In this experiment with BCG-vaccinated volunteers, cell yield ranged from 15, 000 to over 200, 000 cells per blister. Here, we isolated cells from a single suction blister and stimulated the cells with PPD in vitro followed by a staining and flow cytometry. For comparison, we did a parallel analysis on PBMCs from the same PCG-vaccinated volunteer.
In the panels, you see populations of CD4 positive T-cells stained for intercellular production of TNF-alpha, interferon-gamma, and IL2. In this volunteer, over 30%of the CD4 positive T-cells isolated from the skin were antigen-specific. In PBMCs, this fraction was less than 1%Furthermore, the individual cytokine profiles of blister cells were representative of both central memory T-cells and effector T-cells, illustrating how this method allows us to study long-lived memory responses generated in vivo.

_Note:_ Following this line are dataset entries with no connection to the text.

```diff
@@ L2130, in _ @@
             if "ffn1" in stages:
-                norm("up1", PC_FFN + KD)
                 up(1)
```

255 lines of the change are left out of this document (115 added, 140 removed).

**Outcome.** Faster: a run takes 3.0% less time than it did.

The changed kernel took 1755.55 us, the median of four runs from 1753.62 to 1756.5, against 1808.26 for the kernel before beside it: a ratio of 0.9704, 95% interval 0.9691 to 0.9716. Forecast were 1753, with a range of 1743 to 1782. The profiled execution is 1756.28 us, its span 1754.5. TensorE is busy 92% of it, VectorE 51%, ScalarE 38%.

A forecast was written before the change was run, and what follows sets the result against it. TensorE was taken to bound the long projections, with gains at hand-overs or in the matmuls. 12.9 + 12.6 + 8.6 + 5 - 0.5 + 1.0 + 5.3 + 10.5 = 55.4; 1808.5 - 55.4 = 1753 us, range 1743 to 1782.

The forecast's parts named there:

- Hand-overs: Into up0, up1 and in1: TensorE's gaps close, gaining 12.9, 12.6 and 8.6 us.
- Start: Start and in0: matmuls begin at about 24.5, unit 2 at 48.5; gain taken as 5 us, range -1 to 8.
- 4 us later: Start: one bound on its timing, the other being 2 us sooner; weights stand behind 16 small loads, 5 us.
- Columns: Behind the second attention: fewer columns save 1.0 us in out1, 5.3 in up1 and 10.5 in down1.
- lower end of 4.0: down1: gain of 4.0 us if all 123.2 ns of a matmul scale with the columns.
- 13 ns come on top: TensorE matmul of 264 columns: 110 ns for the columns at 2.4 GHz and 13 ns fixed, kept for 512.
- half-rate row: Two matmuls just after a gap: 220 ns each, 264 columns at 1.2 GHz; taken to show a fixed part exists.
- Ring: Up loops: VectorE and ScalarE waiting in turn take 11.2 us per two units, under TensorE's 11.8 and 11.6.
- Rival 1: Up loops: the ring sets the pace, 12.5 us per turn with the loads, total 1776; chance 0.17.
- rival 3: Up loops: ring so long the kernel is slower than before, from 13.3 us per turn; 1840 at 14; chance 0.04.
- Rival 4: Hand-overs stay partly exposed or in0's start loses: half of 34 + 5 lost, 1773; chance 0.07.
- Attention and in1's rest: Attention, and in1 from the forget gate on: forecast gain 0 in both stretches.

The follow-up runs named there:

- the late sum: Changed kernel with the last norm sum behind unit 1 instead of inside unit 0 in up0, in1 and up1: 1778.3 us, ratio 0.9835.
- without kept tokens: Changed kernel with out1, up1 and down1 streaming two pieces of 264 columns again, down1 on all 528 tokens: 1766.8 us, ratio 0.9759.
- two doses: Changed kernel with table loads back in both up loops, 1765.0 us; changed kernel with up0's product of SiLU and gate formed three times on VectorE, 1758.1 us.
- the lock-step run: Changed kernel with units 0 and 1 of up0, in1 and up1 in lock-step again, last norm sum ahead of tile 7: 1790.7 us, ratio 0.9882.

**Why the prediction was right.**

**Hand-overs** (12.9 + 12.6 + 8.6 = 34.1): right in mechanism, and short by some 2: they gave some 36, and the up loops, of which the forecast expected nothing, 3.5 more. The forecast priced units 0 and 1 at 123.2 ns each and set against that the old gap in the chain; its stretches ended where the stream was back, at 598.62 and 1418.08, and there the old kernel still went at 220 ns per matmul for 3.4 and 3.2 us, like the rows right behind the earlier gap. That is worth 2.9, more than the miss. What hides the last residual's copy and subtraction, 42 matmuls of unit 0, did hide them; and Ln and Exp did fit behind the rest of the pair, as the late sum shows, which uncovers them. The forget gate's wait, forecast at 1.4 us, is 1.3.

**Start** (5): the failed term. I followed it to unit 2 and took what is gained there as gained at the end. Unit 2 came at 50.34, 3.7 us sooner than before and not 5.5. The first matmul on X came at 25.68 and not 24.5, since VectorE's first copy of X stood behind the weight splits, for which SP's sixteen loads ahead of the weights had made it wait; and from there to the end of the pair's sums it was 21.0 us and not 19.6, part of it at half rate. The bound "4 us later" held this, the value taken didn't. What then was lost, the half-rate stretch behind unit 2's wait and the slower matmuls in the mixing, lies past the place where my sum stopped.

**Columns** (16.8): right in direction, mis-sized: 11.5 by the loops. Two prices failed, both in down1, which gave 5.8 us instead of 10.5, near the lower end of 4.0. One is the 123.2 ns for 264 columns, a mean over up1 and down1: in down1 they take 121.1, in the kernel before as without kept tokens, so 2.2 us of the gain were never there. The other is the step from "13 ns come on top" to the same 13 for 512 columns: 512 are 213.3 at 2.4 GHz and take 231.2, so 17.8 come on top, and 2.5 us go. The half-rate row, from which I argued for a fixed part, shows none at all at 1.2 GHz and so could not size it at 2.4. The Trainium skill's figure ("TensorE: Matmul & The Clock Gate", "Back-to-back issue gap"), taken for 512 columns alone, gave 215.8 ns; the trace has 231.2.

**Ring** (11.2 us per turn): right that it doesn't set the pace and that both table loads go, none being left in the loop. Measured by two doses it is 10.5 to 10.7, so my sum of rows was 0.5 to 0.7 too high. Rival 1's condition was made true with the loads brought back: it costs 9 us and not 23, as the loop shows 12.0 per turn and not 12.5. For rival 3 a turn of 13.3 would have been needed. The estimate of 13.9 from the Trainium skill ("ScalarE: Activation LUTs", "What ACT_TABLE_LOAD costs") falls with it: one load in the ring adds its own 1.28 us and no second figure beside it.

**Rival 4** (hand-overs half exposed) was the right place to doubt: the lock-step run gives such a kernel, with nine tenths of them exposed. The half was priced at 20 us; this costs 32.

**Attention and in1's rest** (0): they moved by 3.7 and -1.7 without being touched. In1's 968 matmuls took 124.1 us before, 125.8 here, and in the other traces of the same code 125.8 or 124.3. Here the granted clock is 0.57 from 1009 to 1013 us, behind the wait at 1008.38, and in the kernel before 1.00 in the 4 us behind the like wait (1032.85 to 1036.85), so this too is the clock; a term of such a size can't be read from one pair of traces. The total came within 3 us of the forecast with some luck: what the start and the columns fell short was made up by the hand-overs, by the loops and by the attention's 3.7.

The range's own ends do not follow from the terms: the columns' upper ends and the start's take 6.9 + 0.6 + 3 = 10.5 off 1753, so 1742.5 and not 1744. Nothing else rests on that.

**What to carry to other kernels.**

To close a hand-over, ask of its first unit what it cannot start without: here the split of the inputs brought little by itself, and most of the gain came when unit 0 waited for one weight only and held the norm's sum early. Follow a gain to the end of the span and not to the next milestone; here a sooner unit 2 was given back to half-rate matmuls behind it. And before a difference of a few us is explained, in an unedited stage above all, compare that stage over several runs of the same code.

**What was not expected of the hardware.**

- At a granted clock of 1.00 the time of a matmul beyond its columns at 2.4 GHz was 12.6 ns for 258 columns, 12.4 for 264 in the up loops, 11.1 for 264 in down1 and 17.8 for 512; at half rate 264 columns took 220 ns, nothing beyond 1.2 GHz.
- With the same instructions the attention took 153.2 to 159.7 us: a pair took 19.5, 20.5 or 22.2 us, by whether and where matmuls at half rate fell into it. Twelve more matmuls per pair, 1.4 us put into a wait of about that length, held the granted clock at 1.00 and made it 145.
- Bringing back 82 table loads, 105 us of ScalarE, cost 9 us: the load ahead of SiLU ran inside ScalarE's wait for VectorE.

Here, figure A illustrate that fluid obtained from suction blisters can be analyzed for cytokines produced in vivo. In figure B, we cultured cells obtained from suction blisters for four days in the presence of mycobacterium tuberculosis, illustrating how suction blister cells are capable of producing interferon-gamma and TNF alpha ex vivo. After watching this video, you should have a good understanding on how to induce and harvest cells from suction blisters following cutaneous antigen deposition.
In this demonstration, we used an antigen of special relevance within the field of tuberculosis research. But, the basic principles of this methodology can be of use within the fields of adaptive immunity, or in trials investigating T-cell targeting agents. Also, please remember that ethics and safety is a first priority when working with human volunteers.
Also remember that working with human samples can be hazardous and that safety precautions should always be followed in the lab.